Open asdcaszc opened 2 months ago
Hi, can you share the logs? the stats?
@pierrefdz
The following code is my train log in the first stage, which only trains the watermark encoder_decoder.
Averaged train stats: loss_w: 0.001087 (0.003130) loss_i: 0.056029 (0.055853) loss: 0.001087 (0.003130) psnr_avg: 25.439396 (25.453824) lr: 0.000063 (0.000062) bit_acc_avg: 0.999349 (0.998982) word_acc_avg: 0.968750 (0.960388) norm_avg: 131.814392 (130.939567)
The following code is the evaluation log in the second stage, which finetunes the Stable Diffusion Decoder.
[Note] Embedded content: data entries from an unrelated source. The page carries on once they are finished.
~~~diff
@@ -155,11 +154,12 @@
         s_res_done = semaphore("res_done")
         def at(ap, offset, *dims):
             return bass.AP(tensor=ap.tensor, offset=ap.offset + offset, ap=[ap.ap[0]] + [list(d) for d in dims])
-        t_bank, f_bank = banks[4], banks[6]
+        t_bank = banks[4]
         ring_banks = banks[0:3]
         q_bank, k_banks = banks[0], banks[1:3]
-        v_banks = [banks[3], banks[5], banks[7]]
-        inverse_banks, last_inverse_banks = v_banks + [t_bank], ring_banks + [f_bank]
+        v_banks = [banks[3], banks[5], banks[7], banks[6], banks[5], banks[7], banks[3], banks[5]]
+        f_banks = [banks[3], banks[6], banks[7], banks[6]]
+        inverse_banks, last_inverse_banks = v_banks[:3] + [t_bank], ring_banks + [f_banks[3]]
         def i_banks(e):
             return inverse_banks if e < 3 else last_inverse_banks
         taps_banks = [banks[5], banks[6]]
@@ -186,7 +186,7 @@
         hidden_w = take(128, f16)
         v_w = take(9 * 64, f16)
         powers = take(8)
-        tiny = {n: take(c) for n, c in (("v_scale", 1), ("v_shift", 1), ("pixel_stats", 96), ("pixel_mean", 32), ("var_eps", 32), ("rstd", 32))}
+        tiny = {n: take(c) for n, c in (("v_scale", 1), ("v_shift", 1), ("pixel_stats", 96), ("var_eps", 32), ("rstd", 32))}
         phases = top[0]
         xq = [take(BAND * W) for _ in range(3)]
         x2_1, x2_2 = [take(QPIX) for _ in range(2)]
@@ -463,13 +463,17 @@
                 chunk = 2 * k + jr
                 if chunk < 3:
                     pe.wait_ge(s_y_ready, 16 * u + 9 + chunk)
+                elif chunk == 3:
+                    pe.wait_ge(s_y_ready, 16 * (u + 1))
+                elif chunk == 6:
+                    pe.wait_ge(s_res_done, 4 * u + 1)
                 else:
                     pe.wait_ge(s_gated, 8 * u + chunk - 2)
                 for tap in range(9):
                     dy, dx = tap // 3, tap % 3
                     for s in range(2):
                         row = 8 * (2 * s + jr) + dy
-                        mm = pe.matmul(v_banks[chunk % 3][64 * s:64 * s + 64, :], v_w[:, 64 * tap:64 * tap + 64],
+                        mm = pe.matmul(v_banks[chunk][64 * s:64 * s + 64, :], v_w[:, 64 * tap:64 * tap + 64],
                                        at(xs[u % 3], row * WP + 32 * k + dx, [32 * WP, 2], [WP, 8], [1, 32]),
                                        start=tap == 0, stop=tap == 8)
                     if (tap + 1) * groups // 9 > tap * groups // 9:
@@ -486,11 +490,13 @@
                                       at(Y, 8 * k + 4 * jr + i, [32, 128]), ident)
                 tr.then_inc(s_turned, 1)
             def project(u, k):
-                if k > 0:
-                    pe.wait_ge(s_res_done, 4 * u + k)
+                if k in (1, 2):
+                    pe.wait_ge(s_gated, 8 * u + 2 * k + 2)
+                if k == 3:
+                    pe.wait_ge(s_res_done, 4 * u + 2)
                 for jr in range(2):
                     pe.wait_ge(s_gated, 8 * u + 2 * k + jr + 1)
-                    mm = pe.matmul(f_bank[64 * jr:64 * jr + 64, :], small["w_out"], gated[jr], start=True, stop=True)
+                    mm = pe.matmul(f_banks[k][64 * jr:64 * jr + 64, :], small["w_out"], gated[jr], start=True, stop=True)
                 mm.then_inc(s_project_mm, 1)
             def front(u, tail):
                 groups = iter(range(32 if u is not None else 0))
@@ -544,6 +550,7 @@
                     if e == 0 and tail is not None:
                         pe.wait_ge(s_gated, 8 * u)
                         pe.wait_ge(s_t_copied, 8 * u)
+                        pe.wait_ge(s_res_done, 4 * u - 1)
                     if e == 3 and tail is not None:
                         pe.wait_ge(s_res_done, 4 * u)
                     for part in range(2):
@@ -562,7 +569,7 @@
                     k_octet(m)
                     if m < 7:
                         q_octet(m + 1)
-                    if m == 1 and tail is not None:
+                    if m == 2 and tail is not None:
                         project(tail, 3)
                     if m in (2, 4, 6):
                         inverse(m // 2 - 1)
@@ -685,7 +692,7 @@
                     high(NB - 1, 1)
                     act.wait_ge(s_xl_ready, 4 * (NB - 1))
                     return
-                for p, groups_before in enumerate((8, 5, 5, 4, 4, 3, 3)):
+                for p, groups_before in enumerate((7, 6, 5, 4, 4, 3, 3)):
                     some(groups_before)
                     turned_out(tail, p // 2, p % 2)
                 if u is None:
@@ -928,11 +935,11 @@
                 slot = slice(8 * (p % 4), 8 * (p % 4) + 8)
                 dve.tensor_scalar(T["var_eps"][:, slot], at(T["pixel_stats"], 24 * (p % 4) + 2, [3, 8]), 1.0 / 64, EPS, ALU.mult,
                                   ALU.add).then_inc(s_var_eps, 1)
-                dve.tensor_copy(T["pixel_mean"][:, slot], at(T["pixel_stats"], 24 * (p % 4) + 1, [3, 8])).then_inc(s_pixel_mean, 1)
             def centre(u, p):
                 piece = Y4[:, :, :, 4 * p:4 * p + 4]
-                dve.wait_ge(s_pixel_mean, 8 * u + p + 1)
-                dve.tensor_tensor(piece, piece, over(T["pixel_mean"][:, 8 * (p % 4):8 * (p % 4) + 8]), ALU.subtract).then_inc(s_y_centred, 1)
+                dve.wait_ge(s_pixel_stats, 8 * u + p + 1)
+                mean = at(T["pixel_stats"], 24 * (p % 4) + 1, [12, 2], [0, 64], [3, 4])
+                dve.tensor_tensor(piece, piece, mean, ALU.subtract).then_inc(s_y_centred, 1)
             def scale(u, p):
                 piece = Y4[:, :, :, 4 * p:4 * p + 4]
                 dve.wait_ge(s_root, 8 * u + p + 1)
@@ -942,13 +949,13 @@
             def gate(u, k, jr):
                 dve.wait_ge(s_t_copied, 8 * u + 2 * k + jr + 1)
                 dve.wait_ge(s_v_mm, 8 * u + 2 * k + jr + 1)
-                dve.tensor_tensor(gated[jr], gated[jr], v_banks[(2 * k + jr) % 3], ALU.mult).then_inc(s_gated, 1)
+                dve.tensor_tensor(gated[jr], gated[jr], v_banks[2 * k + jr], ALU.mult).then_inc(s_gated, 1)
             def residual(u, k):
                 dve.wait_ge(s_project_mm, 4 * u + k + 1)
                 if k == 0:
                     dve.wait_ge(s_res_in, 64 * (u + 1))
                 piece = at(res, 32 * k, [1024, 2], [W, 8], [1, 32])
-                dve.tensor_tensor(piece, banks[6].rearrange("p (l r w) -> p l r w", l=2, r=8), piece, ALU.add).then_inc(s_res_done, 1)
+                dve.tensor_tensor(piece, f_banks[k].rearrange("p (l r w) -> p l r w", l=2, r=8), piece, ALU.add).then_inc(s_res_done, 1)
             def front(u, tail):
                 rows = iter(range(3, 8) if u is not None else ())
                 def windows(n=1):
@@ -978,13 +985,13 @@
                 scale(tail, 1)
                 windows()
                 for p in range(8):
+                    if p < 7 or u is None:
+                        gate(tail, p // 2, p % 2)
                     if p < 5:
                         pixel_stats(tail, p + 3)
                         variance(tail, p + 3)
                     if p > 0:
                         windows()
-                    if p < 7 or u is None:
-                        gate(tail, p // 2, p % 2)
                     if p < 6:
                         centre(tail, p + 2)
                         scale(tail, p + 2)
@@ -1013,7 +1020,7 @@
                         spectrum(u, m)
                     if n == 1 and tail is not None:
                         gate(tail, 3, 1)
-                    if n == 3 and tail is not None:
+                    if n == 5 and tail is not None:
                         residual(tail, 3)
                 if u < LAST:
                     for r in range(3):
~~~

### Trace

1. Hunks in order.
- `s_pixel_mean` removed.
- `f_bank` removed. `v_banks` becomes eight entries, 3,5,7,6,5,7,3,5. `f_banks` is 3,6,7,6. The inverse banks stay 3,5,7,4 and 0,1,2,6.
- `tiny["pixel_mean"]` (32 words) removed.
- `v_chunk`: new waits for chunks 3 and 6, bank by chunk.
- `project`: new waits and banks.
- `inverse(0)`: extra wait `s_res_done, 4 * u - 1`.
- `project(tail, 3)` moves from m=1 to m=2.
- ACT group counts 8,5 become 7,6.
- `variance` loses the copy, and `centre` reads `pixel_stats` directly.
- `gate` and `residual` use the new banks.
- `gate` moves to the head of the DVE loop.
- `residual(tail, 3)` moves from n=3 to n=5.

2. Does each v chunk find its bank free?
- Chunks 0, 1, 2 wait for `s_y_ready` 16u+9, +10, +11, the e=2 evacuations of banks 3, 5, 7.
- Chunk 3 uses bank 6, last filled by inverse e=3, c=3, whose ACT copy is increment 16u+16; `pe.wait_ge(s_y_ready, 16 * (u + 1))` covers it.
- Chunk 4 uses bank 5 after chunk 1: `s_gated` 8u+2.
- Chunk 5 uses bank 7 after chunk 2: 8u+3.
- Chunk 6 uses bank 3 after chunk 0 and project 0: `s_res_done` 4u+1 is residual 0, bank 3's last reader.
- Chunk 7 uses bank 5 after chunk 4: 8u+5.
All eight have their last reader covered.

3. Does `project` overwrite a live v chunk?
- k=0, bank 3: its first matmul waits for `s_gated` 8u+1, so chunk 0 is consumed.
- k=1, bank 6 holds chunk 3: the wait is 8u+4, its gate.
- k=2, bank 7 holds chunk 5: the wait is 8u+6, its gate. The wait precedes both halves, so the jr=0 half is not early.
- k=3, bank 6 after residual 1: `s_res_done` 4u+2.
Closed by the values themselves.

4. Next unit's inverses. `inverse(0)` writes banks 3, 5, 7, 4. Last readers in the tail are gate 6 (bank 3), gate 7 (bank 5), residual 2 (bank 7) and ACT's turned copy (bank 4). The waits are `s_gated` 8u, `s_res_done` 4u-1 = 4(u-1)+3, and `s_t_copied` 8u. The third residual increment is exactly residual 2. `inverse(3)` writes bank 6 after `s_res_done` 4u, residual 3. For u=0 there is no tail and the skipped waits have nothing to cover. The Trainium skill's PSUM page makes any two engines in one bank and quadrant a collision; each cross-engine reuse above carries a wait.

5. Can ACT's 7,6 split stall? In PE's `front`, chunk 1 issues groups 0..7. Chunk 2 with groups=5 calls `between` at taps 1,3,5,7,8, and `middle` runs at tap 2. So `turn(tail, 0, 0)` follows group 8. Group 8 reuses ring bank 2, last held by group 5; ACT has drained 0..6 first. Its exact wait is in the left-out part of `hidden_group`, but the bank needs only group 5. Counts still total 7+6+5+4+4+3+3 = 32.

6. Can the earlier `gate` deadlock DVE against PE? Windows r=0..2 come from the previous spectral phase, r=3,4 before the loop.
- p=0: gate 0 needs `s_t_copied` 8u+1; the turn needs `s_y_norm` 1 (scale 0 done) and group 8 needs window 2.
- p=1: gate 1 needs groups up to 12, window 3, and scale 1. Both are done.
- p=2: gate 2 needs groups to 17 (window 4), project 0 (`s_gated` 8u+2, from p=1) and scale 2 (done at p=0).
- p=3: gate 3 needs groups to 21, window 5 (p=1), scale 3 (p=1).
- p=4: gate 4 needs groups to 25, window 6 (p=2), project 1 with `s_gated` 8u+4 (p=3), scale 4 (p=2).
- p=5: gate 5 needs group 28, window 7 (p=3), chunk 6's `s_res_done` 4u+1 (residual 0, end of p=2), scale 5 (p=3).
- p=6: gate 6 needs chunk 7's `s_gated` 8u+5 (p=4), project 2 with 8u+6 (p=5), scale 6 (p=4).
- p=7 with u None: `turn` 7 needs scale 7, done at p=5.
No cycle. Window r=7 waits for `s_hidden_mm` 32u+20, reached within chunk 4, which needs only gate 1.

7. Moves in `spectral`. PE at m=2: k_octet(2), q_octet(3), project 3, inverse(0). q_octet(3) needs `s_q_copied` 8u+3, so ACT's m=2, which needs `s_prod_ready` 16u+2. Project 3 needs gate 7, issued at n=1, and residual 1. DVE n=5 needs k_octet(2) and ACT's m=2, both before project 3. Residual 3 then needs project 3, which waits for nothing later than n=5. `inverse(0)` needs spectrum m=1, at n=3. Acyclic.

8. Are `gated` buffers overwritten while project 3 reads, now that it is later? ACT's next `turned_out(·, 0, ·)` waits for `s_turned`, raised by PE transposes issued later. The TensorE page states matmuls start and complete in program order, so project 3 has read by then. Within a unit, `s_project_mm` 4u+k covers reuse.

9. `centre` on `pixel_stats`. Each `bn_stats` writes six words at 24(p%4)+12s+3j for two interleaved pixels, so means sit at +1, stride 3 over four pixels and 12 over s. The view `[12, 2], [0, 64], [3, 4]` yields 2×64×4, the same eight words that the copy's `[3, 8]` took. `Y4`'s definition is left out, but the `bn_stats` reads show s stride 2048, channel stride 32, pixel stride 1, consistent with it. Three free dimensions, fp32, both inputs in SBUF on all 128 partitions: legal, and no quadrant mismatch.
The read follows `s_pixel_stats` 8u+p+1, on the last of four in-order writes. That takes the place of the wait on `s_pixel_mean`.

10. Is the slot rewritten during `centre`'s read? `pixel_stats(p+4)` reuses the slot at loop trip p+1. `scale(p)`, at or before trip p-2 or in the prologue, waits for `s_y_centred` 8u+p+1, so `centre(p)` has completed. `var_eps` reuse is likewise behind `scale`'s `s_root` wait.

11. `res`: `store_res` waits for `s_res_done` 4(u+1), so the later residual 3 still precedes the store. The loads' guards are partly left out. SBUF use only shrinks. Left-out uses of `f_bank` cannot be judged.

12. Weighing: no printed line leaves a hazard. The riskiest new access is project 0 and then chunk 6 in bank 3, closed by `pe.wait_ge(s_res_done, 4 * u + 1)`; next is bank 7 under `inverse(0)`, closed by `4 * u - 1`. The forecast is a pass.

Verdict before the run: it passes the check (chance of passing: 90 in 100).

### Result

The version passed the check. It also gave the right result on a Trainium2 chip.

Averaged eval stats: iteration: 7.000000 (7.500000) psnr: 27.567417 (27.551602) bit_acc_none: 0.996419 (0.996265) word_acc_none: 0.828125 (0.840820) bit_acc_crop_01: 0.897461 (0.897453) word_acc_crop_01: 0.000000 (0.009766) bit_acc_crop_05: 0.926432 (0.925977) word_acc_crop_05: 0.025000 (0.027930) bit_acc_rot_25: 0.918945 (0.920203) word_acc_rot_25: 0.015625 (0.017188) bit_acc_rot_90: 0.752604 (0.753377) word_acc_rot_90: 0.000000 (0.000000) bit_acc_resize_03: 0.614909 (0.615145) word_acc_resize_03: 0.000000 (0.000000) bit_acc_resize_07: 0.930990 (0.931938) word_acc_resize_07: 0.062500 (0.056641) bit_acc_brightness_1p5: 0.976888 (0.977311) word_acc_brightness_1p5: 0.437500 (0.430664) bit_acc_brightness_2: 0.930339 (0.930847) word_acc_brightness_2: 0.062500 (0.068945) bit_acc_jpeg_80: 0.826497 (0.831376) word_acc_jpeg_80: 0.000000 (0.000000) bit_acc_jpeg_50: 0.734375 (0.737142) word_acc_jpeg_50: 0.000000 (0.000000)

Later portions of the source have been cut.